*WHAT YOU WILL DO*.
Stop after the line with "### What was edited?"; until then, please copy every line of the records word for word from the first.

*Entries taken from a collection*.
= Beginning of Section =
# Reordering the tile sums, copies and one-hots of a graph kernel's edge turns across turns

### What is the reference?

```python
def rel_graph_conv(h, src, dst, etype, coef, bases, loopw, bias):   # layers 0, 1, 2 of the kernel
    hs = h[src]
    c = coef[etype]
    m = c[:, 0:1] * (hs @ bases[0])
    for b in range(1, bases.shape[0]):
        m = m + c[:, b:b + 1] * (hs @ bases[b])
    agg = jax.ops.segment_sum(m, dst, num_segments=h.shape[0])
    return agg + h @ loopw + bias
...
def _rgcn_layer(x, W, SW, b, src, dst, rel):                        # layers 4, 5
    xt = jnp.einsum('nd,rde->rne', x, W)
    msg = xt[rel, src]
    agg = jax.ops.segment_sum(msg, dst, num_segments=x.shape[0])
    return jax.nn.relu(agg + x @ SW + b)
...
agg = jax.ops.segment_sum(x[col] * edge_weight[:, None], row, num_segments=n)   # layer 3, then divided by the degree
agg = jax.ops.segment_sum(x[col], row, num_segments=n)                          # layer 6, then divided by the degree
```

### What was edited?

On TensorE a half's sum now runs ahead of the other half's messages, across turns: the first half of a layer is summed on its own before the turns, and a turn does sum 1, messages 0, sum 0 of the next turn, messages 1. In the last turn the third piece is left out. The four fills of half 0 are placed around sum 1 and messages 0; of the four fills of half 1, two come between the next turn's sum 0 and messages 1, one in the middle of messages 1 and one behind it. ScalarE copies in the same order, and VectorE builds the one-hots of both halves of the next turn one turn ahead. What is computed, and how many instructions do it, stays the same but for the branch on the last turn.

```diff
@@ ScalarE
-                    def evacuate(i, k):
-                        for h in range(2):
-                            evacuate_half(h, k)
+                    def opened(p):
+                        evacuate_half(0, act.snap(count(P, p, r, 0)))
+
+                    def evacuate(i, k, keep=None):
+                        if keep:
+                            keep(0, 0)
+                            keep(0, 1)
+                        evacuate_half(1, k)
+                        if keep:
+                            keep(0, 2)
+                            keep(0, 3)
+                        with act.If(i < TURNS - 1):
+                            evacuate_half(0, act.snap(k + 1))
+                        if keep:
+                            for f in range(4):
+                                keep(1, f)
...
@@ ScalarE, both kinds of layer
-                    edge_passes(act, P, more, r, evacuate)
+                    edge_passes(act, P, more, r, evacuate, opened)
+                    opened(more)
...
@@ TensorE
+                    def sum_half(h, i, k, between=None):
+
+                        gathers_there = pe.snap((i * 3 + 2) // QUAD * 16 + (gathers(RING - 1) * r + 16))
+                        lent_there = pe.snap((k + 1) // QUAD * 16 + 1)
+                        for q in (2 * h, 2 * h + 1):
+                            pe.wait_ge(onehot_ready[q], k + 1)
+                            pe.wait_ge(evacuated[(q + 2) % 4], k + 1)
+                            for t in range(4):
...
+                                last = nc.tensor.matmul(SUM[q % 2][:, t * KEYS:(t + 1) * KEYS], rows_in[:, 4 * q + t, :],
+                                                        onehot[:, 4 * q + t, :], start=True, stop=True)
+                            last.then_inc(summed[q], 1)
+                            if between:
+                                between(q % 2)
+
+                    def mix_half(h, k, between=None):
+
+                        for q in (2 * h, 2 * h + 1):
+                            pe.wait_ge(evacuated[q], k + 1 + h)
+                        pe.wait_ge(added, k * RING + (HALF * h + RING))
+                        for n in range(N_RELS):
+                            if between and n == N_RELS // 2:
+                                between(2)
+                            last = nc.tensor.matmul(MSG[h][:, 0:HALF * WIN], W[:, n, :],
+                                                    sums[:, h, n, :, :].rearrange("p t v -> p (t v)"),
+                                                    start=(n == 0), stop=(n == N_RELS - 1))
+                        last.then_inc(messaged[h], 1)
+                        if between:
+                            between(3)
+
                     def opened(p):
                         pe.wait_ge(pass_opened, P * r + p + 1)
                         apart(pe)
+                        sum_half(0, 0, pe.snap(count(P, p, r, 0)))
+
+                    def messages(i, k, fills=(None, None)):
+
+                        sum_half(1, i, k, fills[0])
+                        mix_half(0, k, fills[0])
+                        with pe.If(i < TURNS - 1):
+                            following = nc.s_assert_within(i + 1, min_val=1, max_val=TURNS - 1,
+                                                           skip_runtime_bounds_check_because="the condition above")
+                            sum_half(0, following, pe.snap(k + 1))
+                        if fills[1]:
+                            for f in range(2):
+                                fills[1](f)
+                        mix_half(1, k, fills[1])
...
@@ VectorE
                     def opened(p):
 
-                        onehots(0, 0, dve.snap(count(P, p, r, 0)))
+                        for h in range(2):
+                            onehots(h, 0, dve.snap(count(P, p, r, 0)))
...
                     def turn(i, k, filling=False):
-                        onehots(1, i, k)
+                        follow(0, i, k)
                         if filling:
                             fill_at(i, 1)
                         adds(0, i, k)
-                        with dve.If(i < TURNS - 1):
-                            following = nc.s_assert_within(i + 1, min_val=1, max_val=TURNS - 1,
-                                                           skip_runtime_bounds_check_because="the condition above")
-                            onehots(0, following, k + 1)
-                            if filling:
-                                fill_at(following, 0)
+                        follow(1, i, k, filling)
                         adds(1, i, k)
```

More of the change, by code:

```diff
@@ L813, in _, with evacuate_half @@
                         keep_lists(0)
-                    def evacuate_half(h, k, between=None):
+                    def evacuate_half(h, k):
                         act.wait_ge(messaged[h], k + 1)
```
= End of Section =
*WRITTEN REPLY*.
# Reordering the tile sums, copies and one-hots of a graph kernel's edge turns across turns

### What is the reference?

```python
def rel_graph_conv(h, src, dst, etype, coef, bases, loopw, bias):   # layers 0, 1, 2 of the kernel
    hs = h[src]
    c = coef[etype]
    m = c[:, 0:1] * (hs @ bases[0])
    for b in range(1, bases.shape[0]):
        m = m + c[:, b:b + 1] * (hs @ bases[b])
    agg = jax.ops.segment_sum(m, dst, num_segments=h.shape[0])
    return agg + h @ loopw + bias
...
def _rgcn_layer(x, W, SW, b, src, dst, rel):                        # layers 4, 5
    xt = jnp.einsum('nd,rde->rne', x, W)
    msg = xt[rel, src]
    agg = jax.ops.segment_sum(msg, dst, num_segments=x.shape[0])
    return jax.nn.relu(agg + x @ SW + b)
...
agg = jax.ops.segment_sum(x[col] * edge_weight[:, None], row, num_segments=n)   # layer 3, then divided by the degree
agg = jax.ops.segment_sum(x[col], row, num_segments=n)                          # layer 6, then divided by the degree
```

### What was edited?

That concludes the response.